I shook my head and inhaled deeply, needing a moment before giving him my reasons. I was confident in my decision, but I didn’t care to listen to him disagree. “She blames herself for so much. She convinced herself that after my dad died, she’d spent too long grieving and didn’t give me the proper attention I needed. I was a child—her child—who’d lost a parent, and for a while, I’d lost both. So in her mind, my rebellious actions as a teen were caused by her brief absence during a time I needed her. And she feels I left because she wouldn’t help me.”

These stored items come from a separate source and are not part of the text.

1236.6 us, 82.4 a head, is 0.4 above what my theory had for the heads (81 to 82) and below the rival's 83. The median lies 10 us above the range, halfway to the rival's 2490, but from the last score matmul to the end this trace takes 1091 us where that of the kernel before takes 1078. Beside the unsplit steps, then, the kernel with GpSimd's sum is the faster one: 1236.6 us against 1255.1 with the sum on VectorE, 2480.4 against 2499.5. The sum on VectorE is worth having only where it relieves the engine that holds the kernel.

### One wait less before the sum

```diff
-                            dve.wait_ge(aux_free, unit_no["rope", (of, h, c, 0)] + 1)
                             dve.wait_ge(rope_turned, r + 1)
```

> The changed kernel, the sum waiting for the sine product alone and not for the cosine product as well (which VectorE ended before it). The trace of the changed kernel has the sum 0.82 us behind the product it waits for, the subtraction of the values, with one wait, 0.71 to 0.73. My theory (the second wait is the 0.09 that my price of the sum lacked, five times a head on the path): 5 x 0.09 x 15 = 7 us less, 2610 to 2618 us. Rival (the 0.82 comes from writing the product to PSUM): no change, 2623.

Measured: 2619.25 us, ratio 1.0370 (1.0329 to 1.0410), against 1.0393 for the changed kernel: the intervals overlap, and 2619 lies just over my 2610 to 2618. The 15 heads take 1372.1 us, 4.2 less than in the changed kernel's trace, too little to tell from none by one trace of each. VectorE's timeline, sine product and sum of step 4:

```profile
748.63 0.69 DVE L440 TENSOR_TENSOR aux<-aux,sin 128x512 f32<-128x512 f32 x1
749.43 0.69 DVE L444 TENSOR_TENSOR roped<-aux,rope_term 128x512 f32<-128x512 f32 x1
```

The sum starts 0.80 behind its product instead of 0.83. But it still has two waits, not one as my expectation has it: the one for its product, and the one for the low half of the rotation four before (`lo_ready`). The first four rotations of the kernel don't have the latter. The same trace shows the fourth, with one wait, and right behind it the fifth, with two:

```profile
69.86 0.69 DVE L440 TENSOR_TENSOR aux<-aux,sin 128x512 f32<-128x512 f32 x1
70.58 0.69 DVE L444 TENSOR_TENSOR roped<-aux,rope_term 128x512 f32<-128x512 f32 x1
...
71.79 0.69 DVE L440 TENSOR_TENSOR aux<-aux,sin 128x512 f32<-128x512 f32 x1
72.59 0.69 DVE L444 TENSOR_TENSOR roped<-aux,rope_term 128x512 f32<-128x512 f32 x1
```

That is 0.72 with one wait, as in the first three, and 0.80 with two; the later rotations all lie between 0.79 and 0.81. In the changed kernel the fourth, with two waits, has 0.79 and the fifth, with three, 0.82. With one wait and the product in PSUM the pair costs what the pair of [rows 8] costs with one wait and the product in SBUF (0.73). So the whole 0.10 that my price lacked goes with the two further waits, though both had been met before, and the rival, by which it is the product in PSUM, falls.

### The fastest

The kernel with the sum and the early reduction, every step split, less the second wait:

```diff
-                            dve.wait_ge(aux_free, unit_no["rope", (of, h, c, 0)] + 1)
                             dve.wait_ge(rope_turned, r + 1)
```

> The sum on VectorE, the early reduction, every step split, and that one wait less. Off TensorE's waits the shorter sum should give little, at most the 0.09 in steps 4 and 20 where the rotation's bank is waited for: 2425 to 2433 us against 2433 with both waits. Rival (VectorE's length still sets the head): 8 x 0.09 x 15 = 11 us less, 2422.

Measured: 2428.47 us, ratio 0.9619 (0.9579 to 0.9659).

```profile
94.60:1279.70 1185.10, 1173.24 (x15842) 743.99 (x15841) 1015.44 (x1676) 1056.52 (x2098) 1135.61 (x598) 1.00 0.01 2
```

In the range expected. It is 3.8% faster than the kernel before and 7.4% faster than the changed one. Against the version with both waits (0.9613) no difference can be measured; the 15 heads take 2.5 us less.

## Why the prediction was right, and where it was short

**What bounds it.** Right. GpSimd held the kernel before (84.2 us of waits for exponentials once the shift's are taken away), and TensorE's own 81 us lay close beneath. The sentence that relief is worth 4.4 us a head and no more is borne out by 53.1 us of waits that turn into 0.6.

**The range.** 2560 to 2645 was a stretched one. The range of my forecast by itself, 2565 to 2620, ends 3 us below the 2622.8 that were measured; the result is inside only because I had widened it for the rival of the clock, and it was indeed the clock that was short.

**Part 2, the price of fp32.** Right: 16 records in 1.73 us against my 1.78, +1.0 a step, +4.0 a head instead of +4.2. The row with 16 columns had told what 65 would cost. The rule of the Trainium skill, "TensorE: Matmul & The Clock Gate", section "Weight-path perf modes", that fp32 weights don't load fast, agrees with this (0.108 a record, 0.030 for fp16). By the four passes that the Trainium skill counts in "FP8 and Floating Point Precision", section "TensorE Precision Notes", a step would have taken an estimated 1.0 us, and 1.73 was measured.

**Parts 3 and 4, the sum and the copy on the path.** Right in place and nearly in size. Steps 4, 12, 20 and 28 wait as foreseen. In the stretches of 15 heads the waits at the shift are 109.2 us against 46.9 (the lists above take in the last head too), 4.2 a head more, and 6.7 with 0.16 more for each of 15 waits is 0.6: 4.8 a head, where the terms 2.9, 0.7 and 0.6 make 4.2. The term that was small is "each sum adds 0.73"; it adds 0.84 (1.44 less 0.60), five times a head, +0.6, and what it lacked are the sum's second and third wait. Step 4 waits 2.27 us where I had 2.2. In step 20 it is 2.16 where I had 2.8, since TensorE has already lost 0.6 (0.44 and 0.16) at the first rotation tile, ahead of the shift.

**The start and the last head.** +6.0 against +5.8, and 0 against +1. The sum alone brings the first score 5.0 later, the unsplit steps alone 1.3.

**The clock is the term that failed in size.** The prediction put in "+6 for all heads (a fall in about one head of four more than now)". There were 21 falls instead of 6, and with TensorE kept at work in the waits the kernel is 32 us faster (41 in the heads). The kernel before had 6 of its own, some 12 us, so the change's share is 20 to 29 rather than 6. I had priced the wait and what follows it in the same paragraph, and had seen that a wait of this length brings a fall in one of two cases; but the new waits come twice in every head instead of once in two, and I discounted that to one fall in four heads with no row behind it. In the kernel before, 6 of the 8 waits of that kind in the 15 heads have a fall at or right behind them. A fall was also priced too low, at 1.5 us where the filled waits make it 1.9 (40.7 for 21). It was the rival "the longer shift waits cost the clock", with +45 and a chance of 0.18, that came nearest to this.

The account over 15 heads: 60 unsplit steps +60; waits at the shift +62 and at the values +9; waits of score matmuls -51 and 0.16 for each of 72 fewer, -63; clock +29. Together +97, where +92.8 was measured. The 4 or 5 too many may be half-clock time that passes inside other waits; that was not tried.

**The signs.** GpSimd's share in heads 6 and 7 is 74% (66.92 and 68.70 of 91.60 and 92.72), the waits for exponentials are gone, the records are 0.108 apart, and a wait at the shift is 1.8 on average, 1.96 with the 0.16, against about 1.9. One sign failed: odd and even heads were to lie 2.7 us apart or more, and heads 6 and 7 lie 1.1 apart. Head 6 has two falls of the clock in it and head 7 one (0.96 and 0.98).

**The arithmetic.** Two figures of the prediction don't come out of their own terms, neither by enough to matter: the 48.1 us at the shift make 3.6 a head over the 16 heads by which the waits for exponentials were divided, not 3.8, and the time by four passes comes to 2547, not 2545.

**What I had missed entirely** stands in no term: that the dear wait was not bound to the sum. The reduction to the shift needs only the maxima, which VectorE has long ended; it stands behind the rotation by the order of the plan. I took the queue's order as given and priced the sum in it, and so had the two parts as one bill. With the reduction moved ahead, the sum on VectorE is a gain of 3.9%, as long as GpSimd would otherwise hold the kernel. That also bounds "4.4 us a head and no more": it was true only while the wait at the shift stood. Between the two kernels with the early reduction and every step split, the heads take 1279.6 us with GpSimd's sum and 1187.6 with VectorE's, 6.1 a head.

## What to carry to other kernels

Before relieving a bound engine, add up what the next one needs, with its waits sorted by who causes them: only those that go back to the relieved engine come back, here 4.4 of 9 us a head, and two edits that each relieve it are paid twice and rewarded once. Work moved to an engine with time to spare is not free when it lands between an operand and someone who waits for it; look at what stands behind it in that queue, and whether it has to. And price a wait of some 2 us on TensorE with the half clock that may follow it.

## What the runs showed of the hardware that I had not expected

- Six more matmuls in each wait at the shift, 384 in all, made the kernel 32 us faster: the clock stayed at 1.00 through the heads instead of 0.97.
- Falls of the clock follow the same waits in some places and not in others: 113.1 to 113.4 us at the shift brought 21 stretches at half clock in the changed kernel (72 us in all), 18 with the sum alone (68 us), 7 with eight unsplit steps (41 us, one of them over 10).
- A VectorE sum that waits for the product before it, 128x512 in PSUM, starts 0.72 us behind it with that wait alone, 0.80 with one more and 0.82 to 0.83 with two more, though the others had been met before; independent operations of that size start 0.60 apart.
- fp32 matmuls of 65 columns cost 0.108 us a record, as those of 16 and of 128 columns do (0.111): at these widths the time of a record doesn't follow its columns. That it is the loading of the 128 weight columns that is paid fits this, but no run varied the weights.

“That should give you more reason to tell her the truth—to keep her from believing everything was her fault.”
“If I tell her what really happened, the reason behind the crap I pulled in high school and leaving, all it’ll do is move the blame from her to him. But then she’ll feel guilty for marrying him, saying it’s her fault I was abused. I would rather her believe I acted out when I was younger because she was too busy dealing with the death of my father, and believe I’m so selfish that I moved out because she wouldn’t give me money, than to dump the responsibility of my abuse in her lap.”
He nodded, and for the first time since stepping into the room, his attention moved away from me. He glanced over my shoulder to the bed, and the moment he spotted the small suitcase, his forehead creased. The softness of his brow had grown taut, and it cast a shadow over his eyes.